Let’s go on a journey through time to explore my experience with video games, shall we?
It starts when I was twelve years old, and my family took an enormous trip out East to explore American history. I had a family of cousins that lived in Virginia, and one of them was my age. He was a gamer.
Before that, I played a lot of computer games – like a ton – but they were all the educational ones (e.g. Math Blaster, Yukon Trail, Dr Brain). I also played a TON of Minesweeper and I am still creepily good at it.
But now, my cousin introduced me to Nintendo.
That was me. I liked to play Bowser because I thought he was cute. I tend to adore things that others think are ugly. Like sloths.
Except I was never in 1st place against my cousin because I didn’t even know where all the buttons on the controller were and what they did. I was the one in the corner trying to reverse and failing miserably.
For one glorious week, I played a TON of video games. In addition to Bowser, I also fell in love with Link.
Check out those muscles. What nerdy girl isn’t in love with Link, honestly?
A few years went by and I made a lot more guys friends, and they were pretty much all gamers. So I got introduced to Super Smash Bros, Halo, Grand Theft Auto, and most importantly Rock Band, a game I was actually good at (on all parts, too!) because I still sucked with all the different controllers. Then the Wii came out and I got even worse with the controllers. Ugh.
Throughout college I didn’t have as much access or time for video games, except Rock Band which I sought out and played a ton. Then in my very last semester I was a TA for a literature class. One of the papers the students had to write was an analysis of a story – any story. Not just literature, but it was open to films, newspaper articles, graphic novels, poetry, and video games.
One of the students analyzed the hero archetype in Master Chief from Halo. And my paradigm shifted.
You see, up until then, I had been playing storyless games. Mario Kart, Rock Band, Super Smash Bros, Mario Party, the arena levels of Pokemon, and only the free-for-all bloodfest on Halo that my guy friends wanted me to play with them because I was the easy target stuck in a corner shooting the sky or the ground or myself (I did eventually reach a point where I was able to kill other players; I think the most I ever killed was 5 though). I had boyfriend after boyfriend who played Left 4 Dead or Call of Duty and the like, but all that looked like to me was shooting, and my thing with zombies prevented me from paying more attention. I had seen Zelda played many times, but never from start to finish. I had seen the Super Mario games, but never from start to finish. And when you just drop in on those, it looks like you just get thrown into level with a hoarde of creatures to kill and maybe you open a treasure chest. What’s the overall goal? Ain’t nobody got time for that.
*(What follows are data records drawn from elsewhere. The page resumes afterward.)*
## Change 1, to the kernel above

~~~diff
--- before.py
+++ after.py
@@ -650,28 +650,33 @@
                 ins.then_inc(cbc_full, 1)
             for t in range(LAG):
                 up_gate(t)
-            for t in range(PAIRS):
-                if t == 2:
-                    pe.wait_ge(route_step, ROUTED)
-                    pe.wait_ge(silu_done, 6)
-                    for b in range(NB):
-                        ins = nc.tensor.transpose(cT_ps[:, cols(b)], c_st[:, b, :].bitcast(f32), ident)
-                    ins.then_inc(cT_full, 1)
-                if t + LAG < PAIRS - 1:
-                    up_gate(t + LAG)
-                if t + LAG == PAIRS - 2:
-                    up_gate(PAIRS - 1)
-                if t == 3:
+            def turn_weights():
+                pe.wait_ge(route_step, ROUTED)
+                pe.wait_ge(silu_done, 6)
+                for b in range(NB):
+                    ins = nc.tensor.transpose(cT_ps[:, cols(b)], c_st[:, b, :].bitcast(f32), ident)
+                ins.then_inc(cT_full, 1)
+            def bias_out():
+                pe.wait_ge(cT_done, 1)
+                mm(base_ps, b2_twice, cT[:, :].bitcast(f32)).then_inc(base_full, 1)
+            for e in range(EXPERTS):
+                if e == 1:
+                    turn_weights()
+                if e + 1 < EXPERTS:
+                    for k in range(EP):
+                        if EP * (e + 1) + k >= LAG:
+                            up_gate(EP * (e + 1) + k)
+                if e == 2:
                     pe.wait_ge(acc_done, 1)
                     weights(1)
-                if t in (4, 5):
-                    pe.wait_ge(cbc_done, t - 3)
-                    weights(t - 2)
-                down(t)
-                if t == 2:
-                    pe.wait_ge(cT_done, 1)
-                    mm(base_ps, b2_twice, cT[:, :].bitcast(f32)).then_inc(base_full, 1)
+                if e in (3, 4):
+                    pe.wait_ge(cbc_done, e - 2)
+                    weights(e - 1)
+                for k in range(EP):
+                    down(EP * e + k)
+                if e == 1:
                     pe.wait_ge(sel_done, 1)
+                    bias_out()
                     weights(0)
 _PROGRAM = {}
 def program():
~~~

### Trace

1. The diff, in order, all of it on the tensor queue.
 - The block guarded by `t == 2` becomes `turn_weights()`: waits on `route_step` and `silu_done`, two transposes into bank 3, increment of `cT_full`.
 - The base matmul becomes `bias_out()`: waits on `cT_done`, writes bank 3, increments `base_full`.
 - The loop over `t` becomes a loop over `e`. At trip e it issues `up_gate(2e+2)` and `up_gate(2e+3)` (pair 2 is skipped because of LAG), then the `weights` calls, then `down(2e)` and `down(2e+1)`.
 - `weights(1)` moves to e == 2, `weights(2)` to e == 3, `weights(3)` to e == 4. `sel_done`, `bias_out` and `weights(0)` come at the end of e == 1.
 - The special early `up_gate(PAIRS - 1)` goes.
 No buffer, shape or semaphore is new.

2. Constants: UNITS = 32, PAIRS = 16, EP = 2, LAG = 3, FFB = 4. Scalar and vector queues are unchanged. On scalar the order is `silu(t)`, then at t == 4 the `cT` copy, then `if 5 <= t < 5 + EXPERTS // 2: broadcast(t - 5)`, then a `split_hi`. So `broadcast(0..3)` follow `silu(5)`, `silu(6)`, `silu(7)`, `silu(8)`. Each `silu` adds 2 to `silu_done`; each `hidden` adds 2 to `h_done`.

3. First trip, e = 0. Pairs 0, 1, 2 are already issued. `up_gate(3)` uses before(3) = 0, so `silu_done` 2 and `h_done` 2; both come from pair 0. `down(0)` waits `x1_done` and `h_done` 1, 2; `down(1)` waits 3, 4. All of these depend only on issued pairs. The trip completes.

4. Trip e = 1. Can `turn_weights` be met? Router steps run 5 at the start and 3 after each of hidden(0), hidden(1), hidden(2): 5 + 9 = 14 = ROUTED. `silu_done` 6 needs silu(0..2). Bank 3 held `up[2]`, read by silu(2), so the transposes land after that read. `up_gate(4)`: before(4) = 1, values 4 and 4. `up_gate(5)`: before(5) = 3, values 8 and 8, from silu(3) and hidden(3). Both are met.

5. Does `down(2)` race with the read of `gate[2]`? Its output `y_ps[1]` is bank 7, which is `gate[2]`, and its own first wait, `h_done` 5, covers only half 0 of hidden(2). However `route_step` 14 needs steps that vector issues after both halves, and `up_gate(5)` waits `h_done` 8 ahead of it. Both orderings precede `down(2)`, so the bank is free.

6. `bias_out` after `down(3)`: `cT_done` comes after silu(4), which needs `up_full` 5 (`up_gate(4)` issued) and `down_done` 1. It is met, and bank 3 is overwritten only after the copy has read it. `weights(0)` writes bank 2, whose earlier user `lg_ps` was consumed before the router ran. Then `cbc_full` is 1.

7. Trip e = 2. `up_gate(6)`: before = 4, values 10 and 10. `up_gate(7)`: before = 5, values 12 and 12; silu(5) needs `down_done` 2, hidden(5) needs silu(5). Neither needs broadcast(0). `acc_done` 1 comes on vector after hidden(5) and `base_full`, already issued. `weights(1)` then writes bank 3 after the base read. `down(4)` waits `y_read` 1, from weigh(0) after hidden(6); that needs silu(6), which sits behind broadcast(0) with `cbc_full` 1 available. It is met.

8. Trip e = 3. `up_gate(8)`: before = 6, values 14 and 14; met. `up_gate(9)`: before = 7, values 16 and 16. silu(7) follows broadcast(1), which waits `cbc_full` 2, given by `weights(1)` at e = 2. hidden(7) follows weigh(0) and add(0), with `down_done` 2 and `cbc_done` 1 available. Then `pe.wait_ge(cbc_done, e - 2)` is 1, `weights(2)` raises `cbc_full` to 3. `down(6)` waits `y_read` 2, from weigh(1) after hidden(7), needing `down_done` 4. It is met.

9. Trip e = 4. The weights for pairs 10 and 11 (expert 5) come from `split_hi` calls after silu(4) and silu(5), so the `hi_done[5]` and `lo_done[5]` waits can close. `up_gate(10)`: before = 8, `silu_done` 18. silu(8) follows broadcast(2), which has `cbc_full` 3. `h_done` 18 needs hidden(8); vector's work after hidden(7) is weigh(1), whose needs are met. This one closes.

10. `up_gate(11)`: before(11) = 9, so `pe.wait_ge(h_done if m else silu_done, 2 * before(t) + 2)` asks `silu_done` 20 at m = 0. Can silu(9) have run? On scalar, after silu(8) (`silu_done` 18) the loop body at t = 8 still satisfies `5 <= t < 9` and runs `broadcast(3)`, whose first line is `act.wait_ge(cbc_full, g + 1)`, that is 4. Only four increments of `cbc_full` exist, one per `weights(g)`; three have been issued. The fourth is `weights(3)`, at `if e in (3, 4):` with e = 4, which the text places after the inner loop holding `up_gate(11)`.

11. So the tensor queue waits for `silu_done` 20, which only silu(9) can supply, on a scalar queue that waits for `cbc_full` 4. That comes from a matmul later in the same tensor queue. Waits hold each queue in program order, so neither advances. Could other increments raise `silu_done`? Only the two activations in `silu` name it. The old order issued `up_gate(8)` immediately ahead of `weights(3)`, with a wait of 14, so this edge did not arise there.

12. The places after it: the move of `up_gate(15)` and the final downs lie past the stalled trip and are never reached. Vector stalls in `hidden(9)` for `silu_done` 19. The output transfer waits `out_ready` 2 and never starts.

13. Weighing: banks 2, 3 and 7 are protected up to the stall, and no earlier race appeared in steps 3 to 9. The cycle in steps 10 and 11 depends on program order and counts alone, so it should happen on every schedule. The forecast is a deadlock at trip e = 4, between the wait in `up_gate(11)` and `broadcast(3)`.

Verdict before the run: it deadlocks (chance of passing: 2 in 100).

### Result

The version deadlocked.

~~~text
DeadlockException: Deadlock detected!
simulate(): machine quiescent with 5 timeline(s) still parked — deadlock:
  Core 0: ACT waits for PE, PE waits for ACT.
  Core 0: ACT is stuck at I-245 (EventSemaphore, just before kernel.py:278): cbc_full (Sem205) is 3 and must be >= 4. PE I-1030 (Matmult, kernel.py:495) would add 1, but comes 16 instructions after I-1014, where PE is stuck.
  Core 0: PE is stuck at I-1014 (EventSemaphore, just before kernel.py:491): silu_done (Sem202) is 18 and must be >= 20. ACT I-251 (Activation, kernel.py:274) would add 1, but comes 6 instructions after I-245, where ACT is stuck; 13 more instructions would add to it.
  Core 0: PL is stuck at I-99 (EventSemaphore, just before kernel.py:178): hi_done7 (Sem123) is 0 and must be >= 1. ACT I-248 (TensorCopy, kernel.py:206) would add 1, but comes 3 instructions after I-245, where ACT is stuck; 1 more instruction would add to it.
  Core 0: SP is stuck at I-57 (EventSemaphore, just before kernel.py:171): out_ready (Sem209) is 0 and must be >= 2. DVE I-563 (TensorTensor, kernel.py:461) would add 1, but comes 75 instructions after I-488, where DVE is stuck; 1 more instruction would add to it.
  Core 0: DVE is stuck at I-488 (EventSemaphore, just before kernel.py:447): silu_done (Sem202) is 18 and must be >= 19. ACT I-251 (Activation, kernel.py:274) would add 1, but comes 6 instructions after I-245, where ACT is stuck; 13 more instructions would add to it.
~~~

But reading this paper on Master Chief, I saw that there was a point to the games. They did have a goal. And the goals were actually interesting. This could be more than just a social pursuit (which it was for me, cause for some reason those lanky gamers are so attractive) or a hobby to waste time with (cause everyone needs one of those). You could actually learn from games.
Then I took the Interactive Media course in my master’s program. And the depth of the gaming world opened up before me. And I was excited about it!
So when I came home from Scotland, I began to play Skyward Sword of the Zelda franchise. Because Link was still my ultimate gaming love. And I’ll tell you, I STILL suck with the controller. Apparently my movements are too extreme for the Wii controller. It takes me so much time to get anywhere in the game because I fall off ledges and walk into traps constantly, and specifically in this game, I fly that dang bird in circles because I am apparently tilting the controller too far. Sorry that I move my hands with enthusiasm, Nintendo. Sorry you can’t handle it.
But the story of Skyward Sword is fulfilling, and I am really enjoying learning gaming skills. And now I am working on writing a game. My knowledge of gaming is still woefully miniscule, but I am super stoked about this project. Honestly, it’s a thrill I haven’t gotten from writing for…well, just a couple months, but still. I am loving it. I don’t know how much of a gamer I’ll become, or if I’ll just keep gamer guys around a lot, but either way, I now have a rapidly growing appreciation and respect for this delightful form of screenwriting/entertainment.